今日は晴れの週末

金曜の昨日は9:30からBLという定番。件のKleinの論文とHelene Deutschの論文も。Kleinのpre-genital castrationという概念は定義上anatomical difference between the sexesを前提にしないというか、フロイト的な去勢を前倒しにするといよりは事実上はかなりの程度に無効にするものだと思う。したがってこの論文にはthe girl as well as the boyというような表現が頻出する。それに比べるとHelene Deutschの論文はFerencziをしばしば参照しながら途方もないmeta-biological speculationへと暴走する感じ。Kleinにはこのbiologismが希薄であって、Strachey夫妻が評価したのもその点であった訳で、それはRiviereも一緒であり、これはBrtitish psychoanalysisの一つの特徴であったと言ってもよいと思う。あとこちらに来てから自分がErnest Jonesのテクストをきちんと読んでいないことを痛感している。彼をinstitutionalisationという以外の点からも再評価する必要がありそうだ。ただDeutsch論文の女性の懐妊状態がpre-genital phantasy of introjectionの反復という説は面白い。つまり母の子宮内のpenisをintrojectした結果のchildという幻想ということで、なるほど。ただこれもToddが怒り狂いそうなメタ生物学だよね。

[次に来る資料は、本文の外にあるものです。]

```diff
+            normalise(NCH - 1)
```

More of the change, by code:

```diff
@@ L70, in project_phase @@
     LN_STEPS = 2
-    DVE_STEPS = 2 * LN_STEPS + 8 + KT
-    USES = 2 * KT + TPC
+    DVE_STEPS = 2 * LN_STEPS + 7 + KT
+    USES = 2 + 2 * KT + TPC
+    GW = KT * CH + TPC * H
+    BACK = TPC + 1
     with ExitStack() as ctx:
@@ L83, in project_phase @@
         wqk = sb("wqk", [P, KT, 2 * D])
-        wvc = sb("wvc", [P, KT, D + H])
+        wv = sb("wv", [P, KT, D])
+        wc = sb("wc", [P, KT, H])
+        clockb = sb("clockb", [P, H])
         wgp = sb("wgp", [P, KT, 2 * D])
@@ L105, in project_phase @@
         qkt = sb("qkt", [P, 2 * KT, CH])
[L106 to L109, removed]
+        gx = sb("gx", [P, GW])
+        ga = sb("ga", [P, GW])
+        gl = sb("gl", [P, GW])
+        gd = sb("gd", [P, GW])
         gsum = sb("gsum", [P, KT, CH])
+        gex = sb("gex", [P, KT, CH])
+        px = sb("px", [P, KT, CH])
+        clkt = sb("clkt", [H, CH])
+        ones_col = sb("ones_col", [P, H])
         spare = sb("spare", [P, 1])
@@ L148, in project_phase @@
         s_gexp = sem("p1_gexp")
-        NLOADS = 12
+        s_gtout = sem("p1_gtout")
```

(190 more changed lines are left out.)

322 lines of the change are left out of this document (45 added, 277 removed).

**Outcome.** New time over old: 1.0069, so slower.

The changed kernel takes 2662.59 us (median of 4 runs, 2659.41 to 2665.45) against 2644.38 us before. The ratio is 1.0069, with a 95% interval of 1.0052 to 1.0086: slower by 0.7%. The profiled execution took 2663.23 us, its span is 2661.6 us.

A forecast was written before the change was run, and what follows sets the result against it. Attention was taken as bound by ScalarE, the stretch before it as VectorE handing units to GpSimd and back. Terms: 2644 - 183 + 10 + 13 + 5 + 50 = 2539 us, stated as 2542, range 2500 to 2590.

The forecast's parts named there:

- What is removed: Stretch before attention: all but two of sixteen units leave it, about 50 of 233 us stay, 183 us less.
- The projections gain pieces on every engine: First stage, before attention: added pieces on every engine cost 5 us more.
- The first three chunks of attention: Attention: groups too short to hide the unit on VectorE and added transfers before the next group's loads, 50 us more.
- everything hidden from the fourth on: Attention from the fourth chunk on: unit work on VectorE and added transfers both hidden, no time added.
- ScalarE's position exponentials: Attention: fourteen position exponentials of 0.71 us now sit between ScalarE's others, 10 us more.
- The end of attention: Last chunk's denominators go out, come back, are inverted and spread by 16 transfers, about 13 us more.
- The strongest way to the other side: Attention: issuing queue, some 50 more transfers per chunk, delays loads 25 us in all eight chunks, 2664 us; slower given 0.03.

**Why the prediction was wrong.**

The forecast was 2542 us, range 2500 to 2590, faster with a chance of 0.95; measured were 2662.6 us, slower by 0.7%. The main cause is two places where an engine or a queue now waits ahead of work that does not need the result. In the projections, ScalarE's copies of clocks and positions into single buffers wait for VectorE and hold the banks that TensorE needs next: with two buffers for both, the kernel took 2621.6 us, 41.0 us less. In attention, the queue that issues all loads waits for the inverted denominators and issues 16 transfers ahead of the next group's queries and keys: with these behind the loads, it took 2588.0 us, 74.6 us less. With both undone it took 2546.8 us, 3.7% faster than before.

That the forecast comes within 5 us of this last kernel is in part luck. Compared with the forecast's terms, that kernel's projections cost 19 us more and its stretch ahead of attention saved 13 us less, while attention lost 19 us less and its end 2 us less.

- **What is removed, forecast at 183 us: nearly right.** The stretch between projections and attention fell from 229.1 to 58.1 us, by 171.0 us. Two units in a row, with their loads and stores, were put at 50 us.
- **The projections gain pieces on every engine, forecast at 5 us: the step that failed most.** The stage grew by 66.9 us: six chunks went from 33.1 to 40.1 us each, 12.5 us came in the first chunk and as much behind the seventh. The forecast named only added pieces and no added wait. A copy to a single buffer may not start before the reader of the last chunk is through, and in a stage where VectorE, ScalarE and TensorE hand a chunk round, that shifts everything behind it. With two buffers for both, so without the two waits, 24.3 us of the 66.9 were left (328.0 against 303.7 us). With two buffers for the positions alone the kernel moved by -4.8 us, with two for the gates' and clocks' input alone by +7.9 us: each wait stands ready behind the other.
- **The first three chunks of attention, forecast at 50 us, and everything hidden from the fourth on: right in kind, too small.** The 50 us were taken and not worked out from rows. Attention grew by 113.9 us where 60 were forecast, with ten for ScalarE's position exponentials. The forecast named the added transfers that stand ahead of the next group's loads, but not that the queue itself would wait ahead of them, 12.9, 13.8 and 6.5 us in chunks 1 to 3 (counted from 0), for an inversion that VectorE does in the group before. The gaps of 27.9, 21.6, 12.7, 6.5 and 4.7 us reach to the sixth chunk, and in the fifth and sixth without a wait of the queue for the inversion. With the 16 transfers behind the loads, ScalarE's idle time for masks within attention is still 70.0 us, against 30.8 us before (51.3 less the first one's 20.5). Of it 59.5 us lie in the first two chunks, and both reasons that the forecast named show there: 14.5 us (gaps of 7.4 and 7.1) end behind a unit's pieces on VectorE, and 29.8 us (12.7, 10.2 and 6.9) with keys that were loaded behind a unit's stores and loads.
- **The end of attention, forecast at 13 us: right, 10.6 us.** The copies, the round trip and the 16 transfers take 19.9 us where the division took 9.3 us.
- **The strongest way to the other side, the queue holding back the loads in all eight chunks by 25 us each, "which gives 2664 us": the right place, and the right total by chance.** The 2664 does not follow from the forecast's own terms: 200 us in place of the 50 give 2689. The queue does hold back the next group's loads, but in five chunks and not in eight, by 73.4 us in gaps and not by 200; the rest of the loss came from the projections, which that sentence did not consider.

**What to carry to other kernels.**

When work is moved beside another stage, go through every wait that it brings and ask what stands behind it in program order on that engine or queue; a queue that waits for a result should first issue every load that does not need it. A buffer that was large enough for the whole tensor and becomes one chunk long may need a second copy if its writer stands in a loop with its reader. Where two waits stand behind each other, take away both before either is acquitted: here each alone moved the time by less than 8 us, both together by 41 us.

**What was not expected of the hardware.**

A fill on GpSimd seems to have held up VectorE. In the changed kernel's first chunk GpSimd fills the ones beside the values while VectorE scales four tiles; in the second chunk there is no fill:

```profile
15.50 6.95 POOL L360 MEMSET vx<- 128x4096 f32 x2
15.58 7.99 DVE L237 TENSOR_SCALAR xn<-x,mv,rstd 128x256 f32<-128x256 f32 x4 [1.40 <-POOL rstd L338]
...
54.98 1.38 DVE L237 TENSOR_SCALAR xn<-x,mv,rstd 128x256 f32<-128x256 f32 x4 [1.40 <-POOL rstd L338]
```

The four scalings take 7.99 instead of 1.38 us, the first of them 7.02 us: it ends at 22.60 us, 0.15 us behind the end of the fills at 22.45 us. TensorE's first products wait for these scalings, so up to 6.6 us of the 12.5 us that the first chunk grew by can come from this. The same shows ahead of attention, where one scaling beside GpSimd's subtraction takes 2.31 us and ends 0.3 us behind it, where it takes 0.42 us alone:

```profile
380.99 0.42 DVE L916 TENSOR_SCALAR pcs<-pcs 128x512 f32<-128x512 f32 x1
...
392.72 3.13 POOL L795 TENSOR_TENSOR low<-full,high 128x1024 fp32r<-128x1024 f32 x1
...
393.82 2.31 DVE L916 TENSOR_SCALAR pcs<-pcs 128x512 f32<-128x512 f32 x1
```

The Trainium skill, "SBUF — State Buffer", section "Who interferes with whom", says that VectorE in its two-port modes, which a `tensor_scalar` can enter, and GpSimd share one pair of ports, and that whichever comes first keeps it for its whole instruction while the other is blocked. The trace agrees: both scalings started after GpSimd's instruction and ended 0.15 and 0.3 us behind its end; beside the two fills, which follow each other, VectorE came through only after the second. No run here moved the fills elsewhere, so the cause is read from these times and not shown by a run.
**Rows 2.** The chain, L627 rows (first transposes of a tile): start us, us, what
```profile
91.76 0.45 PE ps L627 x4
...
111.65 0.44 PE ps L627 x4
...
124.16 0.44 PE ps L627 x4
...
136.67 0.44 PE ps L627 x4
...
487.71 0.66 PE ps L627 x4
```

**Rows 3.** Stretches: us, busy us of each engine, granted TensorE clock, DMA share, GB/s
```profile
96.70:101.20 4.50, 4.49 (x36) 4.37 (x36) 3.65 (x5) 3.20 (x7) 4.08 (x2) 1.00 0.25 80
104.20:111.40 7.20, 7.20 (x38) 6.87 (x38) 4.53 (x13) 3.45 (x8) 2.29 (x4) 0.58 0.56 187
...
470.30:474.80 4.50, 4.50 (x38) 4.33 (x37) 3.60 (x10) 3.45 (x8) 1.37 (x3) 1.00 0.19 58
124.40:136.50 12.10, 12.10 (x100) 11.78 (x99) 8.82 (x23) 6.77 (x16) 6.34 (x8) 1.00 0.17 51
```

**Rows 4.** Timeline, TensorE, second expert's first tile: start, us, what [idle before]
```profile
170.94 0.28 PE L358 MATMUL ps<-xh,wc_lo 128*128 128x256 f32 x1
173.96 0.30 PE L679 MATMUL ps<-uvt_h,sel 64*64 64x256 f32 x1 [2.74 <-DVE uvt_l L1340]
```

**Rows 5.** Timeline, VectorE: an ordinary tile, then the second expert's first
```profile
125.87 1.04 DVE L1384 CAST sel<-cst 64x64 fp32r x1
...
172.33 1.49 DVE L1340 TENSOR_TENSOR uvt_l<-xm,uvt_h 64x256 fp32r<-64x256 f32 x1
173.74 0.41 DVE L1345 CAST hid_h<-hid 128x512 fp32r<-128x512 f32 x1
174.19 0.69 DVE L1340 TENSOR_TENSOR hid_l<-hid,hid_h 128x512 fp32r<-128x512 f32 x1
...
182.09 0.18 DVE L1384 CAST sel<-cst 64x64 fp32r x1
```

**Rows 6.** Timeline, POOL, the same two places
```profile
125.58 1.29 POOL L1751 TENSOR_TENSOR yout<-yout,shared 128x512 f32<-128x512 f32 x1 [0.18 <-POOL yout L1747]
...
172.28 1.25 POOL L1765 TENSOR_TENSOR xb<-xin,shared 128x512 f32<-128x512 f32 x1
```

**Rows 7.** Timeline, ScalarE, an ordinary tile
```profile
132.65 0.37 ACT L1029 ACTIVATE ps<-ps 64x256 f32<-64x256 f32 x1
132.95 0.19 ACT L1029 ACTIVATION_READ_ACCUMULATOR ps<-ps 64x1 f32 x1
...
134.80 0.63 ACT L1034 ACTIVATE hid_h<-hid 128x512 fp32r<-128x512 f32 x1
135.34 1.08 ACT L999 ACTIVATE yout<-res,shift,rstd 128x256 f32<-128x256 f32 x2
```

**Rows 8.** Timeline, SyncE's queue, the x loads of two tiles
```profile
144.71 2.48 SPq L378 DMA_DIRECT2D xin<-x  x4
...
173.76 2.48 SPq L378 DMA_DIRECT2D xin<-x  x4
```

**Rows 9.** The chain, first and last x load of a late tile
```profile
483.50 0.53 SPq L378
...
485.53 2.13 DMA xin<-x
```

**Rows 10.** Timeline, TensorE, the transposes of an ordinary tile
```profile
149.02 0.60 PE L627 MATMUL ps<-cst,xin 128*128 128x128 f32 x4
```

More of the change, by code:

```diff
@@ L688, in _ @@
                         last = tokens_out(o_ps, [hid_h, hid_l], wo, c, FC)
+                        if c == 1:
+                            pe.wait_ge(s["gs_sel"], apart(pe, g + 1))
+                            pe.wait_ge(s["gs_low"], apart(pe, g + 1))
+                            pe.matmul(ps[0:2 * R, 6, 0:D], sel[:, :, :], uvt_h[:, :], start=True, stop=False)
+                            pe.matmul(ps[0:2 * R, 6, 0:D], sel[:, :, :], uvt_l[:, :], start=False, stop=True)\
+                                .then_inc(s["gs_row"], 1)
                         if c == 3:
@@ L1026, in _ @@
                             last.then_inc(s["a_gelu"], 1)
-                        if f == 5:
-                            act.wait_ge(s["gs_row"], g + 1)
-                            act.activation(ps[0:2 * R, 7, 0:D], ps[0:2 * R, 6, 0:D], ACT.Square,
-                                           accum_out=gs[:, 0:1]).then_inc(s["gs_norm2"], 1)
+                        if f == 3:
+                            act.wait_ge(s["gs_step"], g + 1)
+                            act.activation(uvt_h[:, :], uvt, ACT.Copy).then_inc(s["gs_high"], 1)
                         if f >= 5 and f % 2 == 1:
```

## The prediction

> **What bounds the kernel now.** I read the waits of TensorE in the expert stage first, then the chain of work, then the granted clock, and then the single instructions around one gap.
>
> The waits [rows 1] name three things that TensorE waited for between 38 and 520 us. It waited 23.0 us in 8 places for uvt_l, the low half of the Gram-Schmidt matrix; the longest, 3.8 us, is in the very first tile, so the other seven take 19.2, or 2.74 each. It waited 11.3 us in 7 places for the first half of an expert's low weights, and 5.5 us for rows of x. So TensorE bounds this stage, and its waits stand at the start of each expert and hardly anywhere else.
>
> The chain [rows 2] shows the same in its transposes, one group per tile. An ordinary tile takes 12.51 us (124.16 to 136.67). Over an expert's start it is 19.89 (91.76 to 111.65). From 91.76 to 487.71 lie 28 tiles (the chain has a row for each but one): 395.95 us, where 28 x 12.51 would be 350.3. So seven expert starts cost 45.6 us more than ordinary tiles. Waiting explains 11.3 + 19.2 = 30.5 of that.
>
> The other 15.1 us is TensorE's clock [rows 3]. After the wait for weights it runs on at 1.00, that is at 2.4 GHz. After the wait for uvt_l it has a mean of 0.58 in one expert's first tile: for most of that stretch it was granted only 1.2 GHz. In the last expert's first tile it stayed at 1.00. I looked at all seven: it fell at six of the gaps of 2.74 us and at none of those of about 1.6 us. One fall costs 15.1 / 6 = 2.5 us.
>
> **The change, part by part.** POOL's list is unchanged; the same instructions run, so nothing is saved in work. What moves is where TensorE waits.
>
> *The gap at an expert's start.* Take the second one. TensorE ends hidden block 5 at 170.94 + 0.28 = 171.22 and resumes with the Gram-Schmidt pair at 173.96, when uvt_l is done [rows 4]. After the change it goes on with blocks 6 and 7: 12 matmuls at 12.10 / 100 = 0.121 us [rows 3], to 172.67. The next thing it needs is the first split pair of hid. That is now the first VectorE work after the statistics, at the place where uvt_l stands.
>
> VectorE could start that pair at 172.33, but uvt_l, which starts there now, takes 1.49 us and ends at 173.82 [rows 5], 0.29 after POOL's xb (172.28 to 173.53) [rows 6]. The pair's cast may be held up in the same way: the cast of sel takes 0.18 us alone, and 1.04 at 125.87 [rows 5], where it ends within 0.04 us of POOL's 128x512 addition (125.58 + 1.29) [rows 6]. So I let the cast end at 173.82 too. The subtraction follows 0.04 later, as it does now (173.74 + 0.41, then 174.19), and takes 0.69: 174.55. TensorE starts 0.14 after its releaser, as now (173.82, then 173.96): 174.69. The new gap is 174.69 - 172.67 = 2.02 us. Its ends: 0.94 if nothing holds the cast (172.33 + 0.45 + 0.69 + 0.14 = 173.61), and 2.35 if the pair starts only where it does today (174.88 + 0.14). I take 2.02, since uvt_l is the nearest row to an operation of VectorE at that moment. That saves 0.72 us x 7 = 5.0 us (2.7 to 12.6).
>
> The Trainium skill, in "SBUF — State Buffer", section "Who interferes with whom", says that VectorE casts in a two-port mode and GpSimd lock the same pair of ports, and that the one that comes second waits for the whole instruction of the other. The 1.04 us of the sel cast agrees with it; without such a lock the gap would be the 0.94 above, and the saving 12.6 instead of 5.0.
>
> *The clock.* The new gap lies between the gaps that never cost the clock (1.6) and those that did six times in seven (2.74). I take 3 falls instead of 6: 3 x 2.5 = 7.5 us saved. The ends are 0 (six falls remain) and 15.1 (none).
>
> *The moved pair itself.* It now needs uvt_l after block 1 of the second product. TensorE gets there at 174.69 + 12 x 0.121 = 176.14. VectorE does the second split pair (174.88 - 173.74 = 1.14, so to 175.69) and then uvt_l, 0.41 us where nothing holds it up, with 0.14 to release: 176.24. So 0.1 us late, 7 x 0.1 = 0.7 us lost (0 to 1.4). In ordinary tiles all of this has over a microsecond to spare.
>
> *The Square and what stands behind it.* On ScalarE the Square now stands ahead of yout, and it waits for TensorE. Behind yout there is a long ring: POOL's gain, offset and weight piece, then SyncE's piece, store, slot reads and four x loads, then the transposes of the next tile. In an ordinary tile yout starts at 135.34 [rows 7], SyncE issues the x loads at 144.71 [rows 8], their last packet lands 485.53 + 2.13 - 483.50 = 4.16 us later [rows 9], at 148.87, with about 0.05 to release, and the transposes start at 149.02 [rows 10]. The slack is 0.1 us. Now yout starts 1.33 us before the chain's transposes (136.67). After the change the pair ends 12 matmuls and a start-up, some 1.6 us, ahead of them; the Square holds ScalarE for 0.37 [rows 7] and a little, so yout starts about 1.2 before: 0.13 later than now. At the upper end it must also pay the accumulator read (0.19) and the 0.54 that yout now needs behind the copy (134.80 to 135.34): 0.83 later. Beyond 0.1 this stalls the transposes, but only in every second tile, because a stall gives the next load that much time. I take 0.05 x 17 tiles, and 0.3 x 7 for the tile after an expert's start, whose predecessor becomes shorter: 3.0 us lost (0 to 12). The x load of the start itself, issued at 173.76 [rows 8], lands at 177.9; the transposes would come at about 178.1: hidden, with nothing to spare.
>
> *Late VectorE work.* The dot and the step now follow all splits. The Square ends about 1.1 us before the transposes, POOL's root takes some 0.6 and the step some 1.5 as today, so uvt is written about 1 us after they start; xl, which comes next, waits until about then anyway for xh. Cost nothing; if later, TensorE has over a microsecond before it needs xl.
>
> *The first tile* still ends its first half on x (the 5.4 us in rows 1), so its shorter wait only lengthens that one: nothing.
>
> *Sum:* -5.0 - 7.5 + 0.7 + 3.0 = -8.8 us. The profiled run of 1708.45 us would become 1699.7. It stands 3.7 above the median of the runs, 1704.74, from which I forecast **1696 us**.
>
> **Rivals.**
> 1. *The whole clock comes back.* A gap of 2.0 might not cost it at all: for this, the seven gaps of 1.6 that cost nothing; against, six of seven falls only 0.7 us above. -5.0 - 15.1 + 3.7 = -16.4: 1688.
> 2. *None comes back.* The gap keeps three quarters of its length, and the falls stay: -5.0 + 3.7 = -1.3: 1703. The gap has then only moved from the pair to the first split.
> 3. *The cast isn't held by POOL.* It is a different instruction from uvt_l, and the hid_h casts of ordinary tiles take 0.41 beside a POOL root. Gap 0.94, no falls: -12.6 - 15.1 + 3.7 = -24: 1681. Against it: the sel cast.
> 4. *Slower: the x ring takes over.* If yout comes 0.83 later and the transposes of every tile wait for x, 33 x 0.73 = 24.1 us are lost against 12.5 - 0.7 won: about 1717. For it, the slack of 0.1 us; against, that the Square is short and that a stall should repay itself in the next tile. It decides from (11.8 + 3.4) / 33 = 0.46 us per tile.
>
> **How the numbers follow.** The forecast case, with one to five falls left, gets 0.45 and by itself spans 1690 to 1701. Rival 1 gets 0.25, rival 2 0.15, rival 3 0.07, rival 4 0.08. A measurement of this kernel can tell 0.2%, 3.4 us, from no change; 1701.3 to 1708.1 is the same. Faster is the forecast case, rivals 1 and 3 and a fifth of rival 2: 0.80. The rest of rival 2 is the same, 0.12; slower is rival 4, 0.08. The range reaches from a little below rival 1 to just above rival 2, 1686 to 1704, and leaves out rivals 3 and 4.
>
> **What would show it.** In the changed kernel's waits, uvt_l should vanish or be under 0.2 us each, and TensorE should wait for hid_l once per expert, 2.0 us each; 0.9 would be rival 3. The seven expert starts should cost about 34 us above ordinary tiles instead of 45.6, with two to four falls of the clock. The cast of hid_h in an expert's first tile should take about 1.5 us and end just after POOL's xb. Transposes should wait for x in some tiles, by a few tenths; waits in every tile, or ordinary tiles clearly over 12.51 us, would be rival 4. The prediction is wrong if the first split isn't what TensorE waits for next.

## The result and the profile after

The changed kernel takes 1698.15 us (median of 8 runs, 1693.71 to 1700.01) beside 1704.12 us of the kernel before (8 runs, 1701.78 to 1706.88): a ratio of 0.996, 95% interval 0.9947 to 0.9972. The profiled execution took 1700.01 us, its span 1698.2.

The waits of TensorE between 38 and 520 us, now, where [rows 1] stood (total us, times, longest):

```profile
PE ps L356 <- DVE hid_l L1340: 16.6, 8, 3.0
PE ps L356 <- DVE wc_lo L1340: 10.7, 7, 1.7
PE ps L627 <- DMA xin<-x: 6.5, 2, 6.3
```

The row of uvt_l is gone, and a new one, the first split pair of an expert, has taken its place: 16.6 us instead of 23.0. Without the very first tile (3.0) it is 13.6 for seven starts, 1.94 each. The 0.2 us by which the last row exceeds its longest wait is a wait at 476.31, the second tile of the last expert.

やっとUCLの無線LANに繋がるようになったので、UCLの教員用のcommon roomで帰宅前に一休み。ここにはパブがあって伝統的なbitter(銘柄は失念)を出すのでなかなかに快適。夕食はこちらでハマったチーズ&ワイン。せっかくイギリスなのでチェダーの熟成したやつとボルドー。前者は300グラムで2.8ポンド。後者は13ポンド。両者とも大正解。とくにこちらでは13ポンドだとfine wineの部類となる。

まえのロンドン滞在では土日返上で勉強していたが、それだと2ヶ月くらいでへたばってきて、鬱っぽくなってくることを体験。今回のように一人暮らしで鬱はかなりヤバいので、今回は土曜日は晴れたらロンドンを歩くことにする。日曜は完全に休養に。今日はBloomsburyからTottenham Court Roadを横断してBBCを拝み、その後はMaryleboneを少々徘徊し後はMayfair方面に行きしばし徘徊、それからSt. James StreetからPall Mallを経由してTrafalger Squareを通過し、後はCovent Gardenをまたも徘徊したあとBloomsburyに帰還というコース。本当はVictoria and Albertまで歩こうかと思ったけれどもこのコースはあまりよくないことに気がつくのでやめた。